La llamada telefónica, en efecto,  era ya una intermediación tecnológica que a la vez que nos permitía comunicarnos con el que no estaba o era inaccesible a la comunicación presencial directa, también nos descargaba del peso de la conversación presencial cara a cara. El teléfono fue un invento magnífico que nos ha permitido comunicaciones imposibles, pero siempre con un coste de pérdida y empobrecimiento de la comunicación personal que le impidieron convertirse en un sustituto de la presencial: uno siempre sabía que estaba utilizando una herramienta útil, pero no equiparable a la presencia humana real; un sucedáneo que aunque nos ofreciera ya la comodidad del disimulo, nos permitiera fingir con más facilidad, simplificara enormemente las exigencias de la existencia de la mirada,  nos situara en un plano de protección al ocultarnos de la vista de nuestro interlocutor,… era utilizado sobre todo por su utilidad práctica sin que nos planteáramos reducir con su uso nuestros contactos personales directos.
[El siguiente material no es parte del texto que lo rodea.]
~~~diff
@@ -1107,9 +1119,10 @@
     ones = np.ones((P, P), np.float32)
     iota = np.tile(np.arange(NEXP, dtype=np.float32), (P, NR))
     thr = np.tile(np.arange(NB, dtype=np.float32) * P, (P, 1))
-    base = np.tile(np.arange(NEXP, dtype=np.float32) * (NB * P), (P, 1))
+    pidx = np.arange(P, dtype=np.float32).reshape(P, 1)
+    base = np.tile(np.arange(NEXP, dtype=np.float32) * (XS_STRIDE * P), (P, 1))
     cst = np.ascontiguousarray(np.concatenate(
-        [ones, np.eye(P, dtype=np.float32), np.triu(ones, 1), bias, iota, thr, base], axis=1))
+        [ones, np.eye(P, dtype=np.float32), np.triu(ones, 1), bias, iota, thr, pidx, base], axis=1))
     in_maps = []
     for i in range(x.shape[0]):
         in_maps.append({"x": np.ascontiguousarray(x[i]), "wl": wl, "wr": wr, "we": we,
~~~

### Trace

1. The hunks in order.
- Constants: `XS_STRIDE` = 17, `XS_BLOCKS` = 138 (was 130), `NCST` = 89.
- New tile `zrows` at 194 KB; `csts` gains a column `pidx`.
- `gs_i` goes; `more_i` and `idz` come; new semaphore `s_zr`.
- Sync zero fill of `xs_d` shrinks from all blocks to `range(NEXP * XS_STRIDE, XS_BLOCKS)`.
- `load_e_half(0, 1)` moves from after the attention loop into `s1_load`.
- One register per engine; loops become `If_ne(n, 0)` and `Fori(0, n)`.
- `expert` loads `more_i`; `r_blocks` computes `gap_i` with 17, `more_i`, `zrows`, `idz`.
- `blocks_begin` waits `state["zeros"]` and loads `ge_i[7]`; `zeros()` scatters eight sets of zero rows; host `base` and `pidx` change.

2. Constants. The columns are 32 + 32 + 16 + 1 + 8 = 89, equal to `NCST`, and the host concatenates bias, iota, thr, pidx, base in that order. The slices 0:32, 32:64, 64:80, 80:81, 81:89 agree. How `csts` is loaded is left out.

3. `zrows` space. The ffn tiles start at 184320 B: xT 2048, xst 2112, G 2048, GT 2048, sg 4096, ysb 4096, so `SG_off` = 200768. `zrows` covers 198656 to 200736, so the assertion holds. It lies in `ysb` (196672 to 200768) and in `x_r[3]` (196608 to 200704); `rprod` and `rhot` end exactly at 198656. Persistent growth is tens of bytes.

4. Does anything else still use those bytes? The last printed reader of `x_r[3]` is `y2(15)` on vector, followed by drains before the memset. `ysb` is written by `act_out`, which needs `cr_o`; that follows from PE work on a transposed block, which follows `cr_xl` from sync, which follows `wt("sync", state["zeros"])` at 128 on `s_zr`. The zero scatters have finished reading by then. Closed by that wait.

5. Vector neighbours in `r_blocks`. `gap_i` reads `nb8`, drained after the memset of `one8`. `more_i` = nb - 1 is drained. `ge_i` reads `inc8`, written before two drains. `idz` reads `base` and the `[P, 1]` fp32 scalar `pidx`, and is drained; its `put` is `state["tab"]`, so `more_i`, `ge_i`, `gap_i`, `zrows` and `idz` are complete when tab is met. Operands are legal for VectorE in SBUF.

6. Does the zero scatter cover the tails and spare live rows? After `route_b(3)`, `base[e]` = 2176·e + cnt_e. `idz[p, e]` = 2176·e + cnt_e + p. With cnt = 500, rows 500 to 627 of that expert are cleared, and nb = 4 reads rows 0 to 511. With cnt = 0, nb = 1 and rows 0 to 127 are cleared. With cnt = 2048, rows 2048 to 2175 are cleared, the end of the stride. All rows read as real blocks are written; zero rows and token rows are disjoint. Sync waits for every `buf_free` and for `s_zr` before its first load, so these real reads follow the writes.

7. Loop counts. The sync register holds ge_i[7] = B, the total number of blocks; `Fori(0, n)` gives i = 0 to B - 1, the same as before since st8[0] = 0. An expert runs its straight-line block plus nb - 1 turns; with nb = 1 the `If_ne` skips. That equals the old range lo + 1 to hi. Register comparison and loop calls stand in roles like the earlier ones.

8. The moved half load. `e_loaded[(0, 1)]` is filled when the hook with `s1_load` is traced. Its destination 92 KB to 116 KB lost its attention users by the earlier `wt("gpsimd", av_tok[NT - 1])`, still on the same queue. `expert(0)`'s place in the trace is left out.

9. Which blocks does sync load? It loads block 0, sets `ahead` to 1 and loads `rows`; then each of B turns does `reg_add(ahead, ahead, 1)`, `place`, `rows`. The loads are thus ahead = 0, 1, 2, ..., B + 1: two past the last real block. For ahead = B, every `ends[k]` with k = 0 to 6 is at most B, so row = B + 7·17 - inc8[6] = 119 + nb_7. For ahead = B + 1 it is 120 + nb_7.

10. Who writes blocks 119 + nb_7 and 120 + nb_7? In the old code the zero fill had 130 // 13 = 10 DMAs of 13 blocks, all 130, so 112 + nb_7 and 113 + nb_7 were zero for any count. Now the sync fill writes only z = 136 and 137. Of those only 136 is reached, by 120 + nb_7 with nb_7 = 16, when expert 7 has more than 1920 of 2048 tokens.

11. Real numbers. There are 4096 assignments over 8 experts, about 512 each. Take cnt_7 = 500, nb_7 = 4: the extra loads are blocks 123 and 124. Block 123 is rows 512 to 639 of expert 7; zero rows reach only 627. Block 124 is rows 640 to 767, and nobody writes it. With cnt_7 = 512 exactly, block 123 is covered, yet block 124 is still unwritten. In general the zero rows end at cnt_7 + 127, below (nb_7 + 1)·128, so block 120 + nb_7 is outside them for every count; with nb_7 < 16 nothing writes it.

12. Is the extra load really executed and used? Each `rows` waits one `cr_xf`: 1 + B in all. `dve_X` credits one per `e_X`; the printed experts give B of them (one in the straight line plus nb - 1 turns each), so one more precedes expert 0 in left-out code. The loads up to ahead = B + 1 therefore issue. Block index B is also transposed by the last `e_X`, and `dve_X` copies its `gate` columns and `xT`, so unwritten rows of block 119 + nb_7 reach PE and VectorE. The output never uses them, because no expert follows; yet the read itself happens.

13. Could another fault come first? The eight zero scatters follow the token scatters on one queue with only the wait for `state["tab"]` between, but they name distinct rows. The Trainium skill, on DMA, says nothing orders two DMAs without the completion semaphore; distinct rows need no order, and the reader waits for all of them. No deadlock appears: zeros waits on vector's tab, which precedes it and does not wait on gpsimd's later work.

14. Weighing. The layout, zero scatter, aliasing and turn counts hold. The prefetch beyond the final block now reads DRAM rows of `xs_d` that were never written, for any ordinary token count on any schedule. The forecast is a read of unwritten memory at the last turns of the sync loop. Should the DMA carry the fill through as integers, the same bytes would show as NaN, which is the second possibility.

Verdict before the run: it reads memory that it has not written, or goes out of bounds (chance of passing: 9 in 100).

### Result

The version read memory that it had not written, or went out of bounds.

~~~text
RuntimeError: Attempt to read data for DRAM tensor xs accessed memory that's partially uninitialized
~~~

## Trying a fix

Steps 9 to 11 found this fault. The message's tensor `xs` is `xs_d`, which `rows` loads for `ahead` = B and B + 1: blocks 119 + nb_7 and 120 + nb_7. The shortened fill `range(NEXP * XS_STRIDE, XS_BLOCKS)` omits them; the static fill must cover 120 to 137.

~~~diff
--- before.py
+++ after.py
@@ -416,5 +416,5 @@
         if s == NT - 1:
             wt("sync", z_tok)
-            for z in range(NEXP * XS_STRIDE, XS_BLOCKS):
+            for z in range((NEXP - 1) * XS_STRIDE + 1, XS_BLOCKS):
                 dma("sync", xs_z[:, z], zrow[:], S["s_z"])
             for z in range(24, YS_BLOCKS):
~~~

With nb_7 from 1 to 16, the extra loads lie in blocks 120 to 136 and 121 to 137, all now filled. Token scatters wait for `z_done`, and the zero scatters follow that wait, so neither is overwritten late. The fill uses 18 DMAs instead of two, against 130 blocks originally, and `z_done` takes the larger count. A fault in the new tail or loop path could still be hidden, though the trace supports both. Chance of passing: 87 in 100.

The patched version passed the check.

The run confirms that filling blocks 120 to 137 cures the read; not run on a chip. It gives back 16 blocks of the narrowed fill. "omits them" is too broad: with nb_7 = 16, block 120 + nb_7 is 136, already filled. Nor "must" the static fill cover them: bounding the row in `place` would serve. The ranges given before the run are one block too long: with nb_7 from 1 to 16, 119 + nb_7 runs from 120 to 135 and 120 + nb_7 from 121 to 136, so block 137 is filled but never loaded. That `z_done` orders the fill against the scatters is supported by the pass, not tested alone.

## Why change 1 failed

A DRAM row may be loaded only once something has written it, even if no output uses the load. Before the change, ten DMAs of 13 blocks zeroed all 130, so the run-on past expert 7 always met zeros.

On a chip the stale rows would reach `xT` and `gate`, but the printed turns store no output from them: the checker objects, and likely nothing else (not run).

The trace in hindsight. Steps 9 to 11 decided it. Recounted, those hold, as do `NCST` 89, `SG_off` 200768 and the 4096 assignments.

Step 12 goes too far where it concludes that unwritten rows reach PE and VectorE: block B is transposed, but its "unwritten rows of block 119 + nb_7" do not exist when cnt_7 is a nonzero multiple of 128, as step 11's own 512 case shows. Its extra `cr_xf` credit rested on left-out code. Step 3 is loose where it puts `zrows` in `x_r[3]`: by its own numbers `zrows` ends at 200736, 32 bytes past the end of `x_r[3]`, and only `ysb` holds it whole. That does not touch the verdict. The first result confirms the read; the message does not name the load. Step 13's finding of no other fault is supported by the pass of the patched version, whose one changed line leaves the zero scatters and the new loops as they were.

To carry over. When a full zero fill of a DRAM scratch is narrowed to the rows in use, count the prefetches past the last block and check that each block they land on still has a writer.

Además, si bien el teléfono nos priva de la riqueza de la expresión de la presencia de toda la persona,  nos exige todavía un número de habilidades sociales mucho mayor que el texto y, por tanto, un mayor esfuerzo. Al ser todavía una conversación presencial –no en el espacio, pero sí en el tiempo– el teléfono conserva todavía muchos de sus rasgos y sus riesgos:  nos pone aún frente al otro en vivo y en directo; nos obliga a expresar instantáneamente lo que pensamos o sentimos sin la protección del tiempo de respuesta que te da el texto escrito; nos mantiene en la desnudez de nuestras reacciones ante lo que el interlocutor nos puede decir en un momento dado; nos obliga a estar expuestos a la escucha presencial del otro que, aunque menos penetrante que la mirada, es capaz de captar los miles de matices de la entonación, las pausas, las interrupciones, los balbuceos, las dudas,… que revelan lo que tenemos en nuestro interior haciéndonos vulnerables.

Nada de eso ocurre con el mensaje de texto. Por eso acabamos eligiendo siempre el WhatsApp. Algunos de mis alumnos confiesan que no llaman nunca a nadie por teléfono y que se sentirían tan inseguros que no sabrían cómo hacerlo. Algunos otros, en la conversación cara a cara, no hacen sino balbucear simplemente por la falta de costumbre.

Todo esto cuando el WhatsApp es un tú a tú del mensaje privado. Pero su frecuente estructuración grupal, que le hace óptimo para poner en común información relevante para varias personas con intereses comunes y que propicia la conexión familiar, laboral, asociativa, etc…, sin embargo, aún fragiliza más la comunicación interpersonal. En el grupo, la comunicación se aproxima mucho a la de un patio de vecinos, un guirigay en el que todo fácilmente se trivializa y se hace banal. Los mensajes y las respuestas se entrecruzan con los mensajes y respuestas de otros. La simplicidad a la que obliga la microcomunicación impuesta por el medio, no agudiza el talento de la síntesis, sino que favorece la pérdida de profundidad de modo que rara vez se comparten pensamientos, sino eslóganes, chistes, dimes y diretes y, cuando finalmente las palabras se sustituyen por la simpleza expresiva de los emoticonos que, lejos de ser imágenes reflejo de emociones son recursos que empobrecen aún más el lenguaje hasta rayar en el infantilismo más memo, la cosa se acerca peligrosamente en ocasiones a la estupidez. Las fotografías, las cadenas del “pásalo”, los vídeos virales, las interminables felicitaciones de onomásticas, partos o cumpleaños en las que te ves obligado a participar si no quieres significarte por tu ausencia y que obligan al felicitado a un goteo interminable también de respuestas de agradecimiento, hacen que los mensajes se conviertan en un masaje apabullante de distracciones inútiles señalizadas por el símbolo circular verde y blanco que aparece llamando nuestra atención en la pantalla de la que nadie quiere –y a veces ni siquiera puede- perderse nada.

En definitiva, una excelente herramienta de comunicación, para el que sepa usarla. Una fuente de distracción, dispersión, saturación, banalidad y adicción para el que termine siendo su esclavo. Y un riesgo de desplazamiento de los hábitos de comunicación más personales para todos. A lo mejor nos vendría bien  un tiempo de criba como el de Ana para hacernos conscientes de lo que nos aporta y de lo que nos quita.